General practitioners (GPs) make up a fundamental part of the NHS and are crucial to the world-leading healthcare services offered here in the UK. However, earlier this month, a BBC investigation conducted by the Nuffield Trust think-tank revealed that across the UK, the number of GPs relative to the size of the population has fallen in a sustained way for the first time since the 1960s.
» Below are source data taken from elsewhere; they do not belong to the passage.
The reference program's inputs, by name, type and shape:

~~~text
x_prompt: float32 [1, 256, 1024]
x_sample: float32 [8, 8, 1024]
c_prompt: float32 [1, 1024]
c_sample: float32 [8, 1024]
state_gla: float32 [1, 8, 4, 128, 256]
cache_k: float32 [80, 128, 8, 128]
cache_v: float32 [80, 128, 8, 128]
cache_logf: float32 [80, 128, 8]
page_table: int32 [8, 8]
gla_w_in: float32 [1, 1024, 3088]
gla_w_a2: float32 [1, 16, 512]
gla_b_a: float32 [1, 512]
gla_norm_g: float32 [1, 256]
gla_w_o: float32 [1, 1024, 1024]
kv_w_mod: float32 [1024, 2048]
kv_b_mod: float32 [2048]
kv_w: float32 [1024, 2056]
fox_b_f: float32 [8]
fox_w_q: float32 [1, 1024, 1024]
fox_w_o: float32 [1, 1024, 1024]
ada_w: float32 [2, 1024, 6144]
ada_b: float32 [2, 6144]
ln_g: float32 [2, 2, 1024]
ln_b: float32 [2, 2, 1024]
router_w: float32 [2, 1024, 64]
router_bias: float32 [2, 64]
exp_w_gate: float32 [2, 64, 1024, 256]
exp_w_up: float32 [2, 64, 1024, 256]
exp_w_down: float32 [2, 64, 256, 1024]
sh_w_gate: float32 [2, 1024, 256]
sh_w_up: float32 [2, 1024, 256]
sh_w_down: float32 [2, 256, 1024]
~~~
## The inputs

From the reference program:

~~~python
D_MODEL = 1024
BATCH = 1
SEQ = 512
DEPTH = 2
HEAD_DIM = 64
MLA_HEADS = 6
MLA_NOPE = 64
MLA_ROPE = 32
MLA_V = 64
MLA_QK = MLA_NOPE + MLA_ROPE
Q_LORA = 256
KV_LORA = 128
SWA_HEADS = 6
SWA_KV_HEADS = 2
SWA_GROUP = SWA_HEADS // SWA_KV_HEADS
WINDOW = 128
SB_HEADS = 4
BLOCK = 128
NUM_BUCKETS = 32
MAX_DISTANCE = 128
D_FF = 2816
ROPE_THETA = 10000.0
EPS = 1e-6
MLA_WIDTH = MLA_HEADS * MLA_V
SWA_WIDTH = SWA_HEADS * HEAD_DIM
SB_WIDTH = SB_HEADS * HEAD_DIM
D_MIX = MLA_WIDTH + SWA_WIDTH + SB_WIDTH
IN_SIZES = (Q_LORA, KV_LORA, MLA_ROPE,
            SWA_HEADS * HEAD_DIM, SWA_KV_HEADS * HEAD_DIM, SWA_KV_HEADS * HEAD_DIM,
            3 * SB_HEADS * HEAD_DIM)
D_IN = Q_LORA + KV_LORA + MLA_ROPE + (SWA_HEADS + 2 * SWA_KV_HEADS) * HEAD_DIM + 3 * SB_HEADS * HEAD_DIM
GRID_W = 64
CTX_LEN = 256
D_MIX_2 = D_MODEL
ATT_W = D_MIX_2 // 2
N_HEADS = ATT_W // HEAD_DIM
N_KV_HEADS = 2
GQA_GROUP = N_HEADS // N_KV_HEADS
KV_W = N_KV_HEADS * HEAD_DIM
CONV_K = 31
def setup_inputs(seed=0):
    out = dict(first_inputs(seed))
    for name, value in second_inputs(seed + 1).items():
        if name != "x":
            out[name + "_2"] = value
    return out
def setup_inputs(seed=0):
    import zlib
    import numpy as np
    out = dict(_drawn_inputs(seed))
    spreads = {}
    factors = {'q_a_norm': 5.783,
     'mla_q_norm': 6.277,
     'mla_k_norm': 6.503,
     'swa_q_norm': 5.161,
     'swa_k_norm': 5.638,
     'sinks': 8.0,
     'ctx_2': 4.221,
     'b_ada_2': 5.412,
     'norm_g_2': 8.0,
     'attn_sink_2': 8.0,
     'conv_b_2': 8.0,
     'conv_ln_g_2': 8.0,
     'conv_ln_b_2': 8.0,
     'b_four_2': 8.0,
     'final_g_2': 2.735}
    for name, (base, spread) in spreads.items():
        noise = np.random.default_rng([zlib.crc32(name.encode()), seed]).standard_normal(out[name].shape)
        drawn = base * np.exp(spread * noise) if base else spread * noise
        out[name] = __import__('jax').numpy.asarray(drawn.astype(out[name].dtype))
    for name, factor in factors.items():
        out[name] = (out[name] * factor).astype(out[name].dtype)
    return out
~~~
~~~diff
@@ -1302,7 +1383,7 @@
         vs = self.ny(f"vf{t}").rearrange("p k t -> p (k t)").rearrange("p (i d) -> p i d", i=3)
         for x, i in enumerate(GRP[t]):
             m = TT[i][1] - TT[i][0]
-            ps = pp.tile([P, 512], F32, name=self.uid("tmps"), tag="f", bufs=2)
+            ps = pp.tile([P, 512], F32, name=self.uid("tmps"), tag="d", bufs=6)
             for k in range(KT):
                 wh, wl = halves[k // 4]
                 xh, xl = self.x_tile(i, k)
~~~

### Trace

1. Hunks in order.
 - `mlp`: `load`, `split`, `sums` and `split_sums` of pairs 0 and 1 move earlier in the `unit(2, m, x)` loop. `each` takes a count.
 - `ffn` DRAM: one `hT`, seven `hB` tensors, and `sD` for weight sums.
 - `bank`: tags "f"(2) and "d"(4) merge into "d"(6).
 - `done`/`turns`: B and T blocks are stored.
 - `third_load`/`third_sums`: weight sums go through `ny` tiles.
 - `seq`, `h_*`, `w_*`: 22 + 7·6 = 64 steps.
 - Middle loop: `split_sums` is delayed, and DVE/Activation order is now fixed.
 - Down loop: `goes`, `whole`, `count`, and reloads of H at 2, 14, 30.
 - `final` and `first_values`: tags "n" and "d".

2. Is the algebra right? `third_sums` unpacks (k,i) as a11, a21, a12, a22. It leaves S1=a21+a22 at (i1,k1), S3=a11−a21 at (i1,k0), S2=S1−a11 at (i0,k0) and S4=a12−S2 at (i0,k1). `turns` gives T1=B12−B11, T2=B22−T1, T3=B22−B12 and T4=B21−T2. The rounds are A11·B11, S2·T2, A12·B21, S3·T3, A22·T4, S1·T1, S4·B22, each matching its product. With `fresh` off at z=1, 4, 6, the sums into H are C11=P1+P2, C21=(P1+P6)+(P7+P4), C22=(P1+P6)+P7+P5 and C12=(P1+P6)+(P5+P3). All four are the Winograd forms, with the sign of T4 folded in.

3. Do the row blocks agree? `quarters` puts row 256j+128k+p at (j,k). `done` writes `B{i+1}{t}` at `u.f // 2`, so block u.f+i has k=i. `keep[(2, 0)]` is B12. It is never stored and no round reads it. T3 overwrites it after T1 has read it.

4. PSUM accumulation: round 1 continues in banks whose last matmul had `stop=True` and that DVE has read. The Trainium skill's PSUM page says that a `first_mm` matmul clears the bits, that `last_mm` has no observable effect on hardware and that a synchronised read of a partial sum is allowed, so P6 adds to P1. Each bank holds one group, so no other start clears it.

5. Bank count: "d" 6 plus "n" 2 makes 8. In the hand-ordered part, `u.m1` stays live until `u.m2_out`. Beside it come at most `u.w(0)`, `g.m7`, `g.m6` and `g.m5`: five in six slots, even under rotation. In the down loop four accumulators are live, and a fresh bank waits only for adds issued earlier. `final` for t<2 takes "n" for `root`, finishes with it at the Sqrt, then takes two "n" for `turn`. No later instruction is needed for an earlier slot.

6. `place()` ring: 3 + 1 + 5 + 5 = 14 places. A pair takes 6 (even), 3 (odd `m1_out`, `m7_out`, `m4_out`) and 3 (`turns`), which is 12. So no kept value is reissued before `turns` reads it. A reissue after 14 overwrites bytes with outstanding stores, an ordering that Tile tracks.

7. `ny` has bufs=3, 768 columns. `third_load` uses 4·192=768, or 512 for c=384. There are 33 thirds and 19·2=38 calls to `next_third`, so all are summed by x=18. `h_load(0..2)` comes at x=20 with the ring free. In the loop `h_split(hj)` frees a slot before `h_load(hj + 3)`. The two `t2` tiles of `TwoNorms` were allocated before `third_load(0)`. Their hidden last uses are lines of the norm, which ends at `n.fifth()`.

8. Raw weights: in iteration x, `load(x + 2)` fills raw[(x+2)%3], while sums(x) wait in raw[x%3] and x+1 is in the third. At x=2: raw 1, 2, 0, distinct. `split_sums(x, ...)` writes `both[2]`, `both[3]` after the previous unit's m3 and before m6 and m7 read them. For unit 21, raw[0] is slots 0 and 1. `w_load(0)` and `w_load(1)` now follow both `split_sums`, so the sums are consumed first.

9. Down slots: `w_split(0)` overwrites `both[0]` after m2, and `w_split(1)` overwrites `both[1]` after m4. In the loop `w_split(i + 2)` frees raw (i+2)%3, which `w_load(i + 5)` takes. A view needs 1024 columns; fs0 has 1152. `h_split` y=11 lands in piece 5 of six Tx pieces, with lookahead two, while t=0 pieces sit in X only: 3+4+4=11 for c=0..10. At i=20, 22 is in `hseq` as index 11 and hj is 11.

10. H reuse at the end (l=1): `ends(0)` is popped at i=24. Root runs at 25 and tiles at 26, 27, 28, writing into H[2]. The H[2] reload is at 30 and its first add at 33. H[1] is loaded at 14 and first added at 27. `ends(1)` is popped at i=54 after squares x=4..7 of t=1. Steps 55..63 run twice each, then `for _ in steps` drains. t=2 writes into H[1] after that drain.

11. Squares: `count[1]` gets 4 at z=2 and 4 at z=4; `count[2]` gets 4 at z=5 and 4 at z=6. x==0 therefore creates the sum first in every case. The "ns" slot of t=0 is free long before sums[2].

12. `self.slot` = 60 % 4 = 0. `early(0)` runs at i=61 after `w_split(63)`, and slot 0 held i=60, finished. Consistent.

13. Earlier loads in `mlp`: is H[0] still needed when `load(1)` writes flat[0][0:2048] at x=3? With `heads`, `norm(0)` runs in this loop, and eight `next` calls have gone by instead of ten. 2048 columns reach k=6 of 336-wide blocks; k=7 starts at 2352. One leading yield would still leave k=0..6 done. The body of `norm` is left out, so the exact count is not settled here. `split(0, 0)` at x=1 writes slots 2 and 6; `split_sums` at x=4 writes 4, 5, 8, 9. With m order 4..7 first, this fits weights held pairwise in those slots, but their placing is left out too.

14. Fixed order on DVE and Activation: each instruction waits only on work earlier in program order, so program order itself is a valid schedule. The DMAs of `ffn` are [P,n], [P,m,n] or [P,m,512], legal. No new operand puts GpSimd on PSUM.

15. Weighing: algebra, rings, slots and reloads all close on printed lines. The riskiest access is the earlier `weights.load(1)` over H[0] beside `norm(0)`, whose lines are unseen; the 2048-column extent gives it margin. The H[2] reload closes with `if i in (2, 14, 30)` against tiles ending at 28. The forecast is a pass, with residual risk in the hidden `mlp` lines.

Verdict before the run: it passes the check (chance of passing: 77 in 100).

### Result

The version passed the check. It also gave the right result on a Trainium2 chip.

The news comes at a time when the population is ageing and demands on GPs are rising.
According to the Nuffield Trust, “nobody wanted this [shortfall] to happen — it reflects a series of failures and accidents whose effects are likely to continue”. Front and centre are problems with staffing: a target set in England to increase GP numbers by 5,000 by 2020 will most likely be missed, and one in three posts for specialty GP training don’t lead to a GP joining the NHS. Furthermore, two-thirds of GPs are retiring early, largely due to increased workloads and pressures, which is double the rate seen just five years ago.
It has been acknowledged publicly that there is no way of filling the gap between the supply of GPs and the population’s demand for the next few years. Although the number of GP training places is increasing, it takes at least three years for a junior doctor to become a GP, and so it will be a while before this boost in numbers is fully realised. For this interim period therefore, a solution is needed, and I truly believe the answer lies in technology.
There are several ways in which technology could help to bridge the gap.
Bringing Shared Services Together
Recommendations have already been made by the Nuffield Trust and other health think-tanks that greater use of other professions, such as physiotherapists, nurses, and pharmacists, could help to ease the pressure on GP services.
Currently, workflow between NHS departments and services remains largely paper-based, and each step in a patient’s treatment programme is organised manually. Very often, when a patient is released from hospital into the community, for example, they fall back under a GP’s care who then becomes responsible for organising their treatment package.
If shared NHS services became more tightly coordinated via a secure, centralised, digital workspace, decisions could be made more efficiently, without the GP needing to see a patient or act as the middleman. This would also help to create a better experience for patients, since they could also go direct to the NHS service they require, instead of via a GP first.
Reaching Out to More Patients at Once
In appropriate circumstances, adopting a one-to-many approach, via technology, could help to ease a significant amount of burden on GPs.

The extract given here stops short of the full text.